L'autoproduzione non riguarda solamente il fatto di stampare un disco con la tua musica a spese tue, spesso è un concetto che si estende ad altri aspetti della vita. Molta gente che frequenta la scena techno , soprattutto in Inghilterra ed in Francia, ha lasciato casa per vivere sui camion o nei furgoni. Questo secondo me è uno dei rifiuti più radicali che si possano fare nei confronti di una società, significa non condividere assolutamente il modo di vivere comune fino al punto di distaccarsene completamente. Ci si rende facilmente conto che per chi vive queste situazioni di nomadismo l'autoproduzione può diventare l'unico modo per sopravvivere. Non ci sono più contatti con il mondo di tutti i giorni, non hai più una casa, non hai più lavoro e nemmeno una città fissa. Si autoproduce uno stile di vita, non un semplice disco. "  Così come per molti traveller anni prima, anche per i raver la festa può essere un primo passo verso un mondo completamente nuovo, libero e alieno da costrizioni. Diversamente dai traveller , coi quali all'inizio nacquero alcuni contrasti ora sedati, i raver non disdegnano la tecnologia ed anzi ne fanno un ampio uso: computer, campionatori, internet, cellulari, sound system, computer grafica e via dicendo sono tutti elementi centrali nella technocultura. "(la tecnologia) rappresenta il medium creativo, la capacità di dare mille forme comunicative al proprio sentire."  Nasce il concetto di cyber inteso come utilizzo delle tecnologie più diverse non per produrre una merce ma per creare cultura antagonista. "(la parola) cyber ha finito per divenire la metafora del moderno, cioè il termine da applicare a tutto ciò che fa in qualche modo riferimento al concetto di nuovo applicato alle tecnologie, siano esse nel campo della comunicazione, della ricerca, dell'intrattenimento, o soprattutto dell'estetica e del costume".

Centrale nella technocultura è anche il culto delle droghe sulle quali viene diffusa la maggior quantità di informazioni possibile in modo da evitare i tragici incidenti del passato, anche decessi, e spingere alcuni su una dimensione più "esperenziale" piuttosto che semplicemente da "sballo" fine a se stesso.
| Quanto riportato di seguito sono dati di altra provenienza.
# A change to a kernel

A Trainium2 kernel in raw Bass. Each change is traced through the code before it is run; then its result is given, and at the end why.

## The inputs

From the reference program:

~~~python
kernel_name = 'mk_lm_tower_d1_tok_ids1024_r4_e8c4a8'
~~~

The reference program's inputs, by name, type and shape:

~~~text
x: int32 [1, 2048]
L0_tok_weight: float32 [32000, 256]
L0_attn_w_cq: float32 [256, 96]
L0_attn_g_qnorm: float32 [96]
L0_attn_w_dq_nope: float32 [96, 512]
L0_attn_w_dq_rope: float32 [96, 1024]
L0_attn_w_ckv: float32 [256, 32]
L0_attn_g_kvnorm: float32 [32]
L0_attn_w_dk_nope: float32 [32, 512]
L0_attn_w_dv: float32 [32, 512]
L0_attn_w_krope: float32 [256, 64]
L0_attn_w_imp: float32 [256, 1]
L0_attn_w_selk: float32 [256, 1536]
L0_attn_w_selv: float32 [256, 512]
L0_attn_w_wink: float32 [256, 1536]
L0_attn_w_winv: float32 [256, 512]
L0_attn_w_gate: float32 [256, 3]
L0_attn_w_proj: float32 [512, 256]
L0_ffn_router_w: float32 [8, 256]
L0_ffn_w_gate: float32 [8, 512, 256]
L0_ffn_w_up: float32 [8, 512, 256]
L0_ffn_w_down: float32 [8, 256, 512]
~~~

C'è anche chi non ne fa uso riuscendo comunque a raggiungere una dimensione "alterata" grazie al flusso musicale. La questione è lunga e controversa e, del resto, non affrontabile in questa sede. L'uso delle droghe psicoattive, un immaginario di derivazione psichedelico e l'interesse, da parte di alcuni, per culture e filosofie orientali o ataviche ha favorito la nascita del termine "tecnosciamanesimo". Anche il look si sta definendo attorno ad un abbigliamento principalmente comodo fatto di pantaloni molto larghi di derivazione hip hop , felpe con cappuccio e cappellini con visiera con occasionali spille e borchie, il tutto condito con la classica sporcizia di fondo. Significativo è il linguaggio del corpo che si esprime attraverso piercing, tatuaggi e scarificazioni (cicatrici autoinflitte e trattate in modo da lasciare un segno permanente). Come spesso accade in questi casi, leggi nate per soffocare le controculture ne favoriscono la fusione e il vicendevole scambio e supporto.  Nata per reprimere traveller, squatter, raver ed altre sottoculture il Criminal Justice Act , varata in Inghilterra nel 1994 dal governo conservatore, ha provocato vere e proprie ondate di protesta che furono da stimolo all'incontro fra le realtà più diverse "Ora anche le casalinghe e gli studenti si uniscono agli ambientalisti e ai punk sulle barricate per sfidare la legge."  Ma oltre ad aggregare e incrociare varie sottoculture il CJA avrà il merito, certamente non desiderato da chi lo istituì, di radicalizzare e politicizzare il pensiero di moltissimi individui, raver e traveller inclusi. Attraverso l'analisi del CJA possiamo passare allo studio dei movimenti di stampo ecologista e anarchico che fanno dell'azione diretta non solo una forma di protesta ma anche un modo di vivere secondo le idee che ispirano quella che più volte si è definita come "cultura DiY", che è la stessa che ha ispirato le sottoculture finora presentate e che, dall'incontro / scontro fra le stesse, ha tratto nuova energia.